丹波市の広報紙を手に、マイクに向かう日原さん=兵庫県丹波市山南町野坂で

29年間にわたり、兵庫県丹波市の広報紙や丹波新聞などを朗読してCDに録音し、同市山南地域の視覚障がい者に情報を届けているとして、山南町の日原恒子さん(89)に厚生労働大臣表彰が贈られた。教職を退職後に始め、張りのある声ではきはきと朗読する“声のボランティア”。1度も活動を休むことなく、行政や地域の情報を必要としている人に届けている。日原さんは「身に余る光栄で、夢にも思っていなかった。先輩の指導、仲間の支えがあって続けられたことで、感謝しかない」と話している。

1994年から朗読ボランティアグループ「かけはし」(13人)のメンバーとなり、過去には代表を務めた。現在は月1回ほどのペースで、市社会福祉協議会山南支所の相談室でマイクに向かい、CDにダビング。これを4人の視覚障がい者に郵送している。

和歌山県出身。戦災で自宅が焼け、親類を頼って旧氷上郡に移住した。教職の道を歩み、小学校に3年間勤めた後、中学校で英語を教えた。
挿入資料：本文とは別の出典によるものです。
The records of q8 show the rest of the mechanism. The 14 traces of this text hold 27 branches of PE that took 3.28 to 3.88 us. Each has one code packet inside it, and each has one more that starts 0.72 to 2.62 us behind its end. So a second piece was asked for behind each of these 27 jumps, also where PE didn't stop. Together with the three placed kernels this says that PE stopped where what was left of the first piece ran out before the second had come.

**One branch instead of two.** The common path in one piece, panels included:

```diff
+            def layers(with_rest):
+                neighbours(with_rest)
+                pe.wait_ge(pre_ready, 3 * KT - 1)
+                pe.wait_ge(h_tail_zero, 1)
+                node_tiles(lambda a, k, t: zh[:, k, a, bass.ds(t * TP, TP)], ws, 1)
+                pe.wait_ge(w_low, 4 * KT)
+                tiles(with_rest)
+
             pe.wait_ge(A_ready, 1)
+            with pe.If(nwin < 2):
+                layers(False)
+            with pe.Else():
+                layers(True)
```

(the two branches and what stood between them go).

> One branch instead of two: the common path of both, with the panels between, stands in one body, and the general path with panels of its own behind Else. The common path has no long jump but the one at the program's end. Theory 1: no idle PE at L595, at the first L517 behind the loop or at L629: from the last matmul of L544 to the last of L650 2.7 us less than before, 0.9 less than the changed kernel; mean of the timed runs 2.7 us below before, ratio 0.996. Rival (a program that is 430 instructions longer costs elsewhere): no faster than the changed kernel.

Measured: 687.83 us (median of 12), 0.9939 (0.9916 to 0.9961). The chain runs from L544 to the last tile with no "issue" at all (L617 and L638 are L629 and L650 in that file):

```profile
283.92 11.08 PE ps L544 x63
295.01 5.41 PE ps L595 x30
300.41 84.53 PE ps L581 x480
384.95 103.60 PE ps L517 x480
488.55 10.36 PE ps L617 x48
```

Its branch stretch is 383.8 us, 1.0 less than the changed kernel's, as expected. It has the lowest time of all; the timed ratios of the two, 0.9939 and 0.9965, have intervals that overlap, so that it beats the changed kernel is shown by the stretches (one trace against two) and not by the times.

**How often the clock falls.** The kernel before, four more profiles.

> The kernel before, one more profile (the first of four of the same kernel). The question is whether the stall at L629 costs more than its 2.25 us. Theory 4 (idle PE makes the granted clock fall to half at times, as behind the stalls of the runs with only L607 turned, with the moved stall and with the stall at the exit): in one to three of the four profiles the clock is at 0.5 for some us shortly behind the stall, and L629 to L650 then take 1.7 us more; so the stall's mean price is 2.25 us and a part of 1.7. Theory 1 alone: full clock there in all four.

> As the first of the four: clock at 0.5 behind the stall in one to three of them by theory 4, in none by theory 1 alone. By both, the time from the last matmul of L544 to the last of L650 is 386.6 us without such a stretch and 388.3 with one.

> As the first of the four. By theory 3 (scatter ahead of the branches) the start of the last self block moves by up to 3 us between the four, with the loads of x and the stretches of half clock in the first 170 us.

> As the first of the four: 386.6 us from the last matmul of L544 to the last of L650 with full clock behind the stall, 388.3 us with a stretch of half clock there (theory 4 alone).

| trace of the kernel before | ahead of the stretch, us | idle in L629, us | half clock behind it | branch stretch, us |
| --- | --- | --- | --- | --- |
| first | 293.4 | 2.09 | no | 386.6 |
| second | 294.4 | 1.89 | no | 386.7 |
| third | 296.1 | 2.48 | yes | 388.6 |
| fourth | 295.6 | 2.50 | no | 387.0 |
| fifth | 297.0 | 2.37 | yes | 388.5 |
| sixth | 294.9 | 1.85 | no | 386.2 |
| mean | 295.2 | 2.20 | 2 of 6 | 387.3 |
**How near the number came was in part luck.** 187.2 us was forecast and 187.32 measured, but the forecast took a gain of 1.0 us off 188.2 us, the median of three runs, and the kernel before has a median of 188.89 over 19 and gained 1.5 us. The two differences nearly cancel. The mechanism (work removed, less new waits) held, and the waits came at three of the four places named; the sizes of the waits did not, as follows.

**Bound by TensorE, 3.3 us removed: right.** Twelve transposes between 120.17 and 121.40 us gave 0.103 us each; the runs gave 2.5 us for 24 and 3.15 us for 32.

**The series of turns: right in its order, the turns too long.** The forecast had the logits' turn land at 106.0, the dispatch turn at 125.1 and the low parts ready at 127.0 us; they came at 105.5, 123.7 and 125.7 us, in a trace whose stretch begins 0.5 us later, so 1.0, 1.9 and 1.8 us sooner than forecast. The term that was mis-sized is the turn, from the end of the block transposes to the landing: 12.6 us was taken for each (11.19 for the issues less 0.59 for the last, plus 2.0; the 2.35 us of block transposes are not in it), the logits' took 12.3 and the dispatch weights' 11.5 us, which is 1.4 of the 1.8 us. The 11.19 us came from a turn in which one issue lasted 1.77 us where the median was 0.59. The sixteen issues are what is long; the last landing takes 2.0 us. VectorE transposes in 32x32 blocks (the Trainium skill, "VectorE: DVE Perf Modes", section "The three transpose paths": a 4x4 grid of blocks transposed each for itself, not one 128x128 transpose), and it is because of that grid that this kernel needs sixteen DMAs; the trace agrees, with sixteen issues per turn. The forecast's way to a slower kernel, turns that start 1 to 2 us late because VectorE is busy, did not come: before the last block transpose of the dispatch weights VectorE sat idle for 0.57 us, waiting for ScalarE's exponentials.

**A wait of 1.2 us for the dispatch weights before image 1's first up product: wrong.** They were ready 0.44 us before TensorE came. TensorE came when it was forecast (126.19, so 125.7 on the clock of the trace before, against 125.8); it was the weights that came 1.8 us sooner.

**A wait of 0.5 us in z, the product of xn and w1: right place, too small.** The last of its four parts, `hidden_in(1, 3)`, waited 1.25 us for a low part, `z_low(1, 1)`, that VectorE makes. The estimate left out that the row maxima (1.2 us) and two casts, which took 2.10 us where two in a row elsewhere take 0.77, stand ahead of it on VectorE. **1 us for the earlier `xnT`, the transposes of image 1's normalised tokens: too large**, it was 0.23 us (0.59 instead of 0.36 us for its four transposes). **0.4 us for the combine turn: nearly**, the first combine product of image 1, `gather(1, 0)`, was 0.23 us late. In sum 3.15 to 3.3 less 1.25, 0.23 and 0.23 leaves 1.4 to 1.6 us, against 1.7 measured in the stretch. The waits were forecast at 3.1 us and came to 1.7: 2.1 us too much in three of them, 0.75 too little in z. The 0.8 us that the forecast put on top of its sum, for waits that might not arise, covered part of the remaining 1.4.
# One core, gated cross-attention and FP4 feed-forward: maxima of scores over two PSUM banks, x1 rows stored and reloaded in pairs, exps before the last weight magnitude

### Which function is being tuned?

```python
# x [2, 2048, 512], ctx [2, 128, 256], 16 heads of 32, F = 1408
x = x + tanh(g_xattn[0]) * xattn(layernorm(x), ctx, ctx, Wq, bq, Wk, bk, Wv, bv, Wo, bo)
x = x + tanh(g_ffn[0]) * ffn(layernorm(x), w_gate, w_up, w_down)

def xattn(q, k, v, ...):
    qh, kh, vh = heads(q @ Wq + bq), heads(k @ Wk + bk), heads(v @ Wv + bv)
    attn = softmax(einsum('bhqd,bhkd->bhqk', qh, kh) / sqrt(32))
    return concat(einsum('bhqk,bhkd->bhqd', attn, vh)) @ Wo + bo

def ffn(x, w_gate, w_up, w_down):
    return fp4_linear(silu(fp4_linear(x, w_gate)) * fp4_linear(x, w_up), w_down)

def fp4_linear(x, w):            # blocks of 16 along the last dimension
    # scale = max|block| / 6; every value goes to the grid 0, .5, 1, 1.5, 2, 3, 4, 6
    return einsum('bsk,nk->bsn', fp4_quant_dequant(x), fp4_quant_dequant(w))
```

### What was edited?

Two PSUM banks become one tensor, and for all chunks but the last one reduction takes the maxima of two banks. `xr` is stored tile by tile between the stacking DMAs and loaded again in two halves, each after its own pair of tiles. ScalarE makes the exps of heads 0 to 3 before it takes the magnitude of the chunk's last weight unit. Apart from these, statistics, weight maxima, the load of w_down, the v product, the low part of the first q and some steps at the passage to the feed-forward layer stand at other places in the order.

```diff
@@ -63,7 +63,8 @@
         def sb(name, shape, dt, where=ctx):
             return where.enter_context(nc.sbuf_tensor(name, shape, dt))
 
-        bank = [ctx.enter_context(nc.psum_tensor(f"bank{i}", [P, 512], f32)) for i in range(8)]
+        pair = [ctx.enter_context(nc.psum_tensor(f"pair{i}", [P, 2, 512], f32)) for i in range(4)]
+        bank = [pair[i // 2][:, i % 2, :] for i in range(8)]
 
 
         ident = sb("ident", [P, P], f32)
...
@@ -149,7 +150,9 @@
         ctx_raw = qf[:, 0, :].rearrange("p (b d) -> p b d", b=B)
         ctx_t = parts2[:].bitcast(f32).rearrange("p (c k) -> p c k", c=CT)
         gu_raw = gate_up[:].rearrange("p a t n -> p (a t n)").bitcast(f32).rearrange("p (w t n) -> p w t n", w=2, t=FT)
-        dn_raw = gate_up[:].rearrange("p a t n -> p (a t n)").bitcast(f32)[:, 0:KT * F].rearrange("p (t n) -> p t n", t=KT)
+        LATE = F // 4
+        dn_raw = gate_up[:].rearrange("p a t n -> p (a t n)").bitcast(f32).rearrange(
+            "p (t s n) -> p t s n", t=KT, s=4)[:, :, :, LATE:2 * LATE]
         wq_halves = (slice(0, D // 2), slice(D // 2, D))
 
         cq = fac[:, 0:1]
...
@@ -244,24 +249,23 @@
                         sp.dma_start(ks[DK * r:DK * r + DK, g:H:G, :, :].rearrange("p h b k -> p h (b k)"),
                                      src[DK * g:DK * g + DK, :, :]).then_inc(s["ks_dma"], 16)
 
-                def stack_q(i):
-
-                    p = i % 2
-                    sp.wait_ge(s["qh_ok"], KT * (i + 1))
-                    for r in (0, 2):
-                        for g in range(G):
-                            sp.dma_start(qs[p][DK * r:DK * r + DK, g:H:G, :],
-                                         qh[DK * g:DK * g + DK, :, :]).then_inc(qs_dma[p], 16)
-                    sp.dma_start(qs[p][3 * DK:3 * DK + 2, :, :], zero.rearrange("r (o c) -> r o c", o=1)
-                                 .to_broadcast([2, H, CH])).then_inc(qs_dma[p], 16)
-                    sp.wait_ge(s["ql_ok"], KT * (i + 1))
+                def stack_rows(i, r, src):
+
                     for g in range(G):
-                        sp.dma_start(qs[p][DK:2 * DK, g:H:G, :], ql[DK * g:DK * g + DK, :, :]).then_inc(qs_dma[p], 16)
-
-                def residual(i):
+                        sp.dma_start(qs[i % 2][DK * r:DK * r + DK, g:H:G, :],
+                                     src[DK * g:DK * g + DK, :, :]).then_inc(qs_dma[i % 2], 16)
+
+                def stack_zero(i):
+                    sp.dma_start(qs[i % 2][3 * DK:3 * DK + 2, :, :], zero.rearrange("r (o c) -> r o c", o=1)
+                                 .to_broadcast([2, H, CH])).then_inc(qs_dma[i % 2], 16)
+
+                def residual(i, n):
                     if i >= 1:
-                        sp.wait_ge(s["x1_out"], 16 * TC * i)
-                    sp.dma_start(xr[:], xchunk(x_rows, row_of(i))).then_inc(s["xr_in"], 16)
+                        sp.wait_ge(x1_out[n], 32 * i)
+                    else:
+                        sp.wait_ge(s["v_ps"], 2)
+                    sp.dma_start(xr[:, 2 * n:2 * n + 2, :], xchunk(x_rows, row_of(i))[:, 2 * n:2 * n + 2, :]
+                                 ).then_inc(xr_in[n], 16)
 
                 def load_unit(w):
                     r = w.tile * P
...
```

58歳で退職後、知人に誘われ、同グループで朗読ボランティアを始めた。「社会の役に立ちたい」との思いからだったが、それが生きがいになった。伝わりやすさを身に付けようと、標準語のアクセント辞典を見ながら実践したり、各地の講習に出かけたりした。教員時代に培った大きな声で話すことも生きたという。

文章を単に読むのではなく、別の言葉に言い換えたり、簡単な解説を付けて分かりやすく伝えたりと、工夫を心がけている。情報を届けた視覚障がい者との交流会で感謝を伝えられたり、手紙をもらったりしたことが、活動の励みになっているという。

年齢を理由に何度もやめようと思ったが、「仲間に『いてもらわないと困る』と言われ、続けている。命ある限り、続けたい」と話している。